Comment 24 Justin Novosad 2011-04-13 15:29:42 PDT
Created attachment 89479 [details]
Patch
Comment 25 WebKit Review Bot 2011-04-13 15:33:30 PDT
Attachment 89479 [details] did not pass style-queue:

Failed to run "['Tools/Scripts/check-webkit-style', '--diff-files', u'LayoutTests/ChangeLog', u'LayoutTests/canv..." exit_code: 1

Source/WebCore/ChangeLog:31:  Line contains tab character.  [whitespace/tab] [5]
Total errors found: 1 in 8 files


If any of these errors are false positives, please file a bug against check-webkit-style.
Comment 26 Kenneth Russell 2011-04-13 18:20:41 PDT
Comment on attachment 89479 [details]
Patch

Sorry but could you please fix the style issue?
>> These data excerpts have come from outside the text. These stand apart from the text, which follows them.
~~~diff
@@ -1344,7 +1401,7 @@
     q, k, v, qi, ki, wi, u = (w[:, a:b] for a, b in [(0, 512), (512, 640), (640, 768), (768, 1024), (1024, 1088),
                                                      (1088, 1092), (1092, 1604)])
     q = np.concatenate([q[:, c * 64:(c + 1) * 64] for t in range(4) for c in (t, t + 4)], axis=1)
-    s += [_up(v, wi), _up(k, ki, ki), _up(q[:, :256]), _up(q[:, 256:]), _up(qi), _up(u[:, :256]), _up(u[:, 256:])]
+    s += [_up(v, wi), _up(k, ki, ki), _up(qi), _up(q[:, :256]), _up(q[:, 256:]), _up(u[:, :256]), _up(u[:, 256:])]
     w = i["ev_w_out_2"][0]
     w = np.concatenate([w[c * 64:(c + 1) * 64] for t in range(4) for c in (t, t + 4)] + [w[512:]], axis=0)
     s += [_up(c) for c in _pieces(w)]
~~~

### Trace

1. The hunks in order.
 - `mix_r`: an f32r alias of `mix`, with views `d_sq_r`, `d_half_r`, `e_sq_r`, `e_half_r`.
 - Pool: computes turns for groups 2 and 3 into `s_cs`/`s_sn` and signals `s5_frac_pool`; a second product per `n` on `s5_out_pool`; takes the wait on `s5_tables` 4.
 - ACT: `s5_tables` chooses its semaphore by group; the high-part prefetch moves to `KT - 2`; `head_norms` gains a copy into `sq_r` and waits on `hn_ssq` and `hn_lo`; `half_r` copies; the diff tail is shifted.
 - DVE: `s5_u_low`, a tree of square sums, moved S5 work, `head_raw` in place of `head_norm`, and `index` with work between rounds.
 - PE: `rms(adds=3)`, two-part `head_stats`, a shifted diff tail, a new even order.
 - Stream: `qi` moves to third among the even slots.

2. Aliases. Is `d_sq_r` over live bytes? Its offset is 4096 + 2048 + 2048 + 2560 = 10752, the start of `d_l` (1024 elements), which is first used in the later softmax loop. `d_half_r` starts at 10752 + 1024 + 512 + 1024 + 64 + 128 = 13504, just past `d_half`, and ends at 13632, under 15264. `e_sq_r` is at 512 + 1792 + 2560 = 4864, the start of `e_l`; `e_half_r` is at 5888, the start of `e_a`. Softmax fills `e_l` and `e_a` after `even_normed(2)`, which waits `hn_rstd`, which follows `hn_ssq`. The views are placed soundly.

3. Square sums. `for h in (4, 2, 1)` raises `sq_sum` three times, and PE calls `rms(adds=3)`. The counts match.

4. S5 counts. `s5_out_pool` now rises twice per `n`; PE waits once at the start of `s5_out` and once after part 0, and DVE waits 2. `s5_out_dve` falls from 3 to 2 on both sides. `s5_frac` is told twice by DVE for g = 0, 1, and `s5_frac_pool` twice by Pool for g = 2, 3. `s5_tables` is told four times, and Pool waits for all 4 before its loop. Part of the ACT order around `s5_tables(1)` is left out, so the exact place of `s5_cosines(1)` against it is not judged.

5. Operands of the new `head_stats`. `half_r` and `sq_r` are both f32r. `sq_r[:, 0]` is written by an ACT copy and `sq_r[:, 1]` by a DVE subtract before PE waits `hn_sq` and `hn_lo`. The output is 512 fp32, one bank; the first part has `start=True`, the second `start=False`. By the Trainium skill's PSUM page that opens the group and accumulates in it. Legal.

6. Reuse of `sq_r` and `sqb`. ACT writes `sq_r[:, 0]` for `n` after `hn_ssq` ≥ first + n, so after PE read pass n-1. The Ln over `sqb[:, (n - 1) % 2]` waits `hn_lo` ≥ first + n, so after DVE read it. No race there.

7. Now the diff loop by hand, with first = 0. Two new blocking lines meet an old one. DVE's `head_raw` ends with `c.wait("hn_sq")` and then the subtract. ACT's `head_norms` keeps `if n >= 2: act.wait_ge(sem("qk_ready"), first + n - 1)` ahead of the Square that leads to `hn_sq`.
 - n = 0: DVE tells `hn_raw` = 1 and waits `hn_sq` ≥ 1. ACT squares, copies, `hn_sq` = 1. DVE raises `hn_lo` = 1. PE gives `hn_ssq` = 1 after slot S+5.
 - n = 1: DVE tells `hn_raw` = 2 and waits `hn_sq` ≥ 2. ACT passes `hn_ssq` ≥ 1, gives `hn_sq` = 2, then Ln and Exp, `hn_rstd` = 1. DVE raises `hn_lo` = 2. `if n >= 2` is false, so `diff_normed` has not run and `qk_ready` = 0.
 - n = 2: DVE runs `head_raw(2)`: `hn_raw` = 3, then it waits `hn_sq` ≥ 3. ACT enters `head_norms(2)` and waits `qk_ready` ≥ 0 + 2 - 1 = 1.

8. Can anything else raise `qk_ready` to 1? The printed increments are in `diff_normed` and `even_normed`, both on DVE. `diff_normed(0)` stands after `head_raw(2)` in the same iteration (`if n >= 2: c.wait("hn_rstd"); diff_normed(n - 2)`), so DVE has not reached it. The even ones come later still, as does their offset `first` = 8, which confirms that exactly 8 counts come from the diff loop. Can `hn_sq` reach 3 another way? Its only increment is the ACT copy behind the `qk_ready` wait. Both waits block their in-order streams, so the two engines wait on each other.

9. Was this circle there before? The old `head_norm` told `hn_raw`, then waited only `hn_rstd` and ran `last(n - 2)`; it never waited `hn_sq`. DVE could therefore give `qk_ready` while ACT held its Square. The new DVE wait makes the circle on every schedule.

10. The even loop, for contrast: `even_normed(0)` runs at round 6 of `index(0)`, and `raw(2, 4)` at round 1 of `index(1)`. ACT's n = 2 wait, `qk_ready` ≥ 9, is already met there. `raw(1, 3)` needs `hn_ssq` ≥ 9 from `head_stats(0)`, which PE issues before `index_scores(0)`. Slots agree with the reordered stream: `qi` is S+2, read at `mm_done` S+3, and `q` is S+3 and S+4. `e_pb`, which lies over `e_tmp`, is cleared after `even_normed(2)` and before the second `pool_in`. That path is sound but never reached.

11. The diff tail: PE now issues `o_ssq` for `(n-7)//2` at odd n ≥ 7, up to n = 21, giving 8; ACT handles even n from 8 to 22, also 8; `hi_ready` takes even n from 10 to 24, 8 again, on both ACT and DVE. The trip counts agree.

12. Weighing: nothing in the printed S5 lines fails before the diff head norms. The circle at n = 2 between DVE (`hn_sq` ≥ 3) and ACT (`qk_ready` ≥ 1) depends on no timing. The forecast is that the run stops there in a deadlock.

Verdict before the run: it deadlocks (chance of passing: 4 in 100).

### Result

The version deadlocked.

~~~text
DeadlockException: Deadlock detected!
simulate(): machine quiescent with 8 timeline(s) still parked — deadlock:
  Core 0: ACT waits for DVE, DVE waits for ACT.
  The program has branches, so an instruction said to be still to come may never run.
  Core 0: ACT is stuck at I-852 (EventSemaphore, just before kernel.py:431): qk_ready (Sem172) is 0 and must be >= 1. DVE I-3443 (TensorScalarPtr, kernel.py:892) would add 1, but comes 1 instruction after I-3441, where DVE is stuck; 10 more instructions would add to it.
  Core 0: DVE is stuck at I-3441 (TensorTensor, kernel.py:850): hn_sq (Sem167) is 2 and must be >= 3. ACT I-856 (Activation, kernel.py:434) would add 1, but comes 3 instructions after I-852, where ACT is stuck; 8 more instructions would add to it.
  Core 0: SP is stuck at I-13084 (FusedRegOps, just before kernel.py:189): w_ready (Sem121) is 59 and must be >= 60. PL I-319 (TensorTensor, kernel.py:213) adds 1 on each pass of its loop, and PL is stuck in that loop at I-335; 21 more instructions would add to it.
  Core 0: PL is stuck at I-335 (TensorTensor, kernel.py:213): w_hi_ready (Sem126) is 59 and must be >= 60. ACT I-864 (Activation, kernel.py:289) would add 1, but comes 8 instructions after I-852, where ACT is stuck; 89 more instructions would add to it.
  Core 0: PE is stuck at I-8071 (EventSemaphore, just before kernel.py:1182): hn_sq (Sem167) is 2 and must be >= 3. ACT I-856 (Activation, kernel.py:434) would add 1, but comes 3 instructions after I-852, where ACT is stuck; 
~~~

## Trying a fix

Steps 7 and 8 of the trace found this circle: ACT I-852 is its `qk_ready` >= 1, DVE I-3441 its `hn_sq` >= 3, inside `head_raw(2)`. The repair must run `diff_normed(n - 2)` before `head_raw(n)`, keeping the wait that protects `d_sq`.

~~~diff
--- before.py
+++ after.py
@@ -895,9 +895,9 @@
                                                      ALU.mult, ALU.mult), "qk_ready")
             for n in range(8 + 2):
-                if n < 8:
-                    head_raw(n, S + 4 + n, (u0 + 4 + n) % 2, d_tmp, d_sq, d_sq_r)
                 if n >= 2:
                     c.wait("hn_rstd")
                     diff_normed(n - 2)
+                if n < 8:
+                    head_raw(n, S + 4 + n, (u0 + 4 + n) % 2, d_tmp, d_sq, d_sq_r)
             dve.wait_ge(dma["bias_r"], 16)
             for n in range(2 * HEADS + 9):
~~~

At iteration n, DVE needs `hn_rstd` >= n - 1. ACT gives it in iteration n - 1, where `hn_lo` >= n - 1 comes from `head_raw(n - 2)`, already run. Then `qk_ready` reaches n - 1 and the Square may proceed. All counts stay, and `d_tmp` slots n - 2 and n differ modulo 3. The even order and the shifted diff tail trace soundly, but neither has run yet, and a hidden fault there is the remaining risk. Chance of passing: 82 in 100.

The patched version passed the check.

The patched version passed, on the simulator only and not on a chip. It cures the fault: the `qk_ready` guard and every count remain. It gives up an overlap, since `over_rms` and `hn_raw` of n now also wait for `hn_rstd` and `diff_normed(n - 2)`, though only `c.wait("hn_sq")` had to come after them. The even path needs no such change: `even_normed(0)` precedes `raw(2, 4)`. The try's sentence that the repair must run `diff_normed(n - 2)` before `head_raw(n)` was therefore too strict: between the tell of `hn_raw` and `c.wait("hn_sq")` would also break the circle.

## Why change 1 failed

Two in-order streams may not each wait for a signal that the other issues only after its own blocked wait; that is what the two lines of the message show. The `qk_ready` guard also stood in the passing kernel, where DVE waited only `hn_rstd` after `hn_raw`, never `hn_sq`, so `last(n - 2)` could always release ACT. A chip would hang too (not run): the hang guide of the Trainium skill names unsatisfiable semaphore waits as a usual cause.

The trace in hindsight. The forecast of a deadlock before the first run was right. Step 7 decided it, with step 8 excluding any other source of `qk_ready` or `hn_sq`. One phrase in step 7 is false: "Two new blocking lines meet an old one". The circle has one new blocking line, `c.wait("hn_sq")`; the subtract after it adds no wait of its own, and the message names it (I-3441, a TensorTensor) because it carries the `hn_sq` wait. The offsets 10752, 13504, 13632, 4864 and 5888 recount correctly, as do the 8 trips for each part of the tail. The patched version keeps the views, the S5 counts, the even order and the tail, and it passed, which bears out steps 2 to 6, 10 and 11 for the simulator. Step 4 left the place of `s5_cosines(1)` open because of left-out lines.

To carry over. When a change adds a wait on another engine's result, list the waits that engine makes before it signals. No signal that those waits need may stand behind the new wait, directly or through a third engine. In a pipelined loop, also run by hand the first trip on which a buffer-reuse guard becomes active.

If you use "webkit-patch upload" it should catch these things.
Comment 27 Stephen White 2011-04-14 10:58:33 PDT
Comment on attachment 89479 [details]
Patch

View in context: https://bugs.webkit.org/attachment.cgi?id=89479&action=review

> LayoutTests/canvas/philip/tests/2d.gradient.interpolate.colouralpha.html:-22
> -_assertPixelApprox(canvas, 75,25, 63,63,191,191, "75,25", "63,63,191,191", 3);

Unfortunately, since this is in canvas/philip, was can't really modify the expected results:   they will get overwritten when the test suite is next updated.  However, since it's just the one test, we can probably log a bug, mark this in test_expectations as failing and deal with it later.  (Justin explained to me offline that this failure is due to skia doing some compositing internally with gradients that does not use rounding).
Comment 28 Justin Novosad 2011-04-14 11:40:22 PDT
Created attachment 89613 [details]
Patch
Comment 29 Kenneth Russell 2011-04-14 12:18:22 PDT
Comment on attachment 89613 [details]
Patch

Stephen, could you re-review?
Comment 30 Stephen White 2011-04-14 13:28:48 PDT
Looks good.
Comment 31 Kenneth Russell 2011-04-14 14:12:18 PDT
Comment on attachment 89613 [details]
Patch

Thanks.
Comment 32 WebKit Commit Bot 2011-04-14 22:41:06 PDT
The commit-queue encountered the following flaky tests while processing attachment 89613 [details]:

http/tests/workers/shared-worker-importScripts.html bug 58634 (author: atwilson@chromium.org)
The commit-queue is continuing to process your patch.
Comment 33 WebKit Commit Bot 2011-04-14 22:43:45 PDT
Comment on attachment 89613 [details]
Patch

Clearing flags on attachment: 89613

Committed r83949: <http://trac.webkit.org/changeset/83949>
Comment 34 WebKit Commit Bot 2011-04-14 22:43:51 PDT
All reviewed patches have been landed.  Closing bug.
Comment 35 WebKit Commit Bot 2011-04-14 23:44:20 PDT
The commit-queue encountered the following flaky tests while processing attachment 89613 [details]:

inspector/debugger/source-frame.html bug 57399 (author: podivilov@chromium.org)
The commit-queue is continuing to process your patch.
Comment 36 Andrey Kosyakov 2011-04-15 01:58:31 PDT
This broke 31 layout tests on chromium linux & windows:

http://build.chromium.org/p/chromium.webkit/builders/Webkit%20Linux/builds/6074

I'm going to rollback, the diffs look quite big.
Comment 37 Andrey Kosyakov 2011-04-15 02:30:05 PDT
Reverted r83949 for reason:

broke 31 tests in chromium win & linux

Committed r83960: <http://trac.webkit.org/changeset/83960>
Comment 38 Justin Novosad 2011-06-09 14:20:54 PDT
This bug is no longer relevant, now that the accelerated 2d canvas renders through skia. Performance of the skia rendering path is good since there is no readback from the GPU when putImageData is called.